Soil-Gas Phase Transport and Structure Parameters for a Soil Under Different Management Regimes and at Two Moisture Levels

Measurements of diffusive and convective gas transport parameters can be used to describe soil functional architecture and reveal key factors for soil structure development. Undisturbed 100-cm(3) soil samples were sampled at the Long-term Research on Agricultural Systems experiment located at the University of California, Davis. The 18 plots used in this study represented fairly wide ranges in organic carbon (0. 0072-0.0153 kg kg(-1)) and clay (0.30-0.44 kg kg(-1)).

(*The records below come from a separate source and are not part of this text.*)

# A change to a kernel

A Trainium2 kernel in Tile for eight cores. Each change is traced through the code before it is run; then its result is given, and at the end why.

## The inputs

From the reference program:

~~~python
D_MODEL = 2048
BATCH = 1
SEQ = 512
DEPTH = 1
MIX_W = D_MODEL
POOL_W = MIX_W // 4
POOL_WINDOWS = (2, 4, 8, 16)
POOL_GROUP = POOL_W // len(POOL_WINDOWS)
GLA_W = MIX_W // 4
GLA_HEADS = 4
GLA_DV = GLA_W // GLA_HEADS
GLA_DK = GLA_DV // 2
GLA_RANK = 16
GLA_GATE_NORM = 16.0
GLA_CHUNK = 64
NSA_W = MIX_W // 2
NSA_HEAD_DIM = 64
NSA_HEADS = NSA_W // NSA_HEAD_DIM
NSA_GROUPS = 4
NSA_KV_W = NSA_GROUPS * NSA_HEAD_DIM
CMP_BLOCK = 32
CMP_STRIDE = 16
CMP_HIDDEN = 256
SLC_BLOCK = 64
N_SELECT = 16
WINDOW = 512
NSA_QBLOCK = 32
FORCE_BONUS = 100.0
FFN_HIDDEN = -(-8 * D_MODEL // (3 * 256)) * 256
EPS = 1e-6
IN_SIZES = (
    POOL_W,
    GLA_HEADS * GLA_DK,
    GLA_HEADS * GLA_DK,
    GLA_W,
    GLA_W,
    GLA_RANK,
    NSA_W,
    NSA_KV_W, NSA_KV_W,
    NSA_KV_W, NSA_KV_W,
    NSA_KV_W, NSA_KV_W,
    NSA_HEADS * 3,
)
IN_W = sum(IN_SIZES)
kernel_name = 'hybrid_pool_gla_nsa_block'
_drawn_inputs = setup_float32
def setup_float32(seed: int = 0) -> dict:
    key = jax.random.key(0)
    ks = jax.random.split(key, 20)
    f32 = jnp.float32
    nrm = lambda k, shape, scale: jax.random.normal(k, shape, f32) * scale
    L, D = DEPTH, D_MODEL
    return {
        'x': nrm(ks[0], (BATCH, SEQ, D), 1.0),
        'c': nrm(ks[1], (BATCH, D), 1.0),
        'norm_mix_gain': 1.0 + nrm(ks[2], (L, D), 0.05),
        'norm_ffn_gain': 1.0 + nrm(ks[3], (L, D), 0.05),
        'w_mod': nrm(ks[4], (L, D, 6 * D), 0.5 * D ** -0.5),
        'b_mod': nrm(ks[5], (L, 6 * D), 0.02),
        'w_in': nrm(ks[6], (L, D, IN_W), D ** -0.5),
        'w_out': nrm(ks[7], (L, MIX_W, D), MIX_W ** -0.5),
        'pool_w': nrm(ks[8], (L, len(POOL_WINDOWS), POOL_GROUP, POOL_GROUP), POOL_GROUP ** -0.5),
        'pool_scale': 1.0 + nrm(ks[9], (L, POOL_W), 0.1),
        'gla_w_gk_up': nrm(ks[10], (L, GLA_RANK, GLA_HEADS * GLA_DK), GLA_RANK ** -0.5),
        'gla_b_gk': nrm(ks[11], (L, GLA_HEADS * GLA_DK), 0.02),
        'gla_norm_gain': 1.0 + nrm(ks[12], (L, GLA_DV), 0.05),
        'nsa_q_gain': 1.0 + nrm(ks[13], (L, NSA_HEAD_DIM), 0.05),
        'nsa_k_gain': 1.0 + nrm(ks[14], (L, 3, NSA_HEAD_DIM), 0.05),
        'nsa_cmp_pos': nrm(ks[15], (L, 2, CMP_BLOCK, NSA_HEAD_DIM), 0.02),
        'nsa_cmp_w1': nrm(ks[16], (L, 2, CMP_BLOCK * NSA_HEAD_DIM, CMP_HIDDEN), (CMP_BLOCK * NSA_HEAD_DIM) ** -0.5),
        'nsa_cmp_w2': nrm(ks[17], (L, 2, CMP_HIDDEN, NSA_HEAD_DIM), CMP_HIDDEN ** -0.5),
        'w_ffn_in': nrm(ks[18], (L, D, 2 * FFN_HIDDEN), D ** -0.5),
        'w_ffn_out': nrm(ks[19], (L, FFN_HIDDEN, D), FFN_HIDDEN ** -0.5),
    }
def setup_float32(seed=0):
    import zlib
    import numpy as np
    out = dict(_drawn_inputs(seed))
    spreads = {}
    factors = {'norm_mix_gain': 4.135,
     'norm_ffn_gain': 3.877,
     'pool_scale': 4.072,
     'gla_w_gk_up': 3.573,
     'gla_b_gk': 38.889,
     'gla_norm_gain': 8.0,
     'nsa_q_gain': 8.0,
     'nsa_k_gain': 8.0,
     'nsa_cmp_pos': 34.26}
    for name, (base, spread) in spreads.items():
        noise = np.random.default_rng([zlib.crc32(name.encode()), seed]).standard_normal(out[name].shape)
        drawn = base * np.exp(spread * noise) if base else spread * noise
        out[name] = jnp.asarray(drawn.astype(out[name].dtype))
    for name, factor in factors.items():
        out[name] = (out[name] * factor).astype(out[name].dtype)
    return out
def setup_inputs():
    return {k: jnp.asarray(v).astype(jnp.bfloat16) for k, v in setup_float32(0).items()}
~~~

Soil-air permeability, k(a), and soil-gas diffusivity, D-P/D-0, were determined at field-moist conditions (fin) and, subsequently, after saturation and drainage to - 100 cm of matric potential (pF2). Gas diffusivity in intact samples at fm conditions exhibited a general, linear relationship with air-filled porosity (epsilon), independent of soil texture and treatment. Comparing intact and repacked samples drained to pF2, repacked soil displayed markedly lower D-P/D-0 values at similar air-filled porosity, illustrating soil structure effects on D-P/D-0. The Currie tortuosity-connectivity parameter, X=Log(D-P/D-0)/Log(epsilon), decreased with increasing bulk density in the intact samples at both moisture conditions, suggesting less tortuous and well-connected pathways for gas diffusion at higher bulk density. Pore organization, PO = k(a) / epsilon, showed a treatment effect with typically higher values for the organic plots, implying that an improved possibility for formation of organomineral soil aggregates resulted in better-connected macropore networks. Fitting a linear model to D-P/D-0 versus epsilon measurements revealed different slopes at the two moisture conditions, suggesting short-term nonsingularity (hysteretic) effects after rewetting and drainage.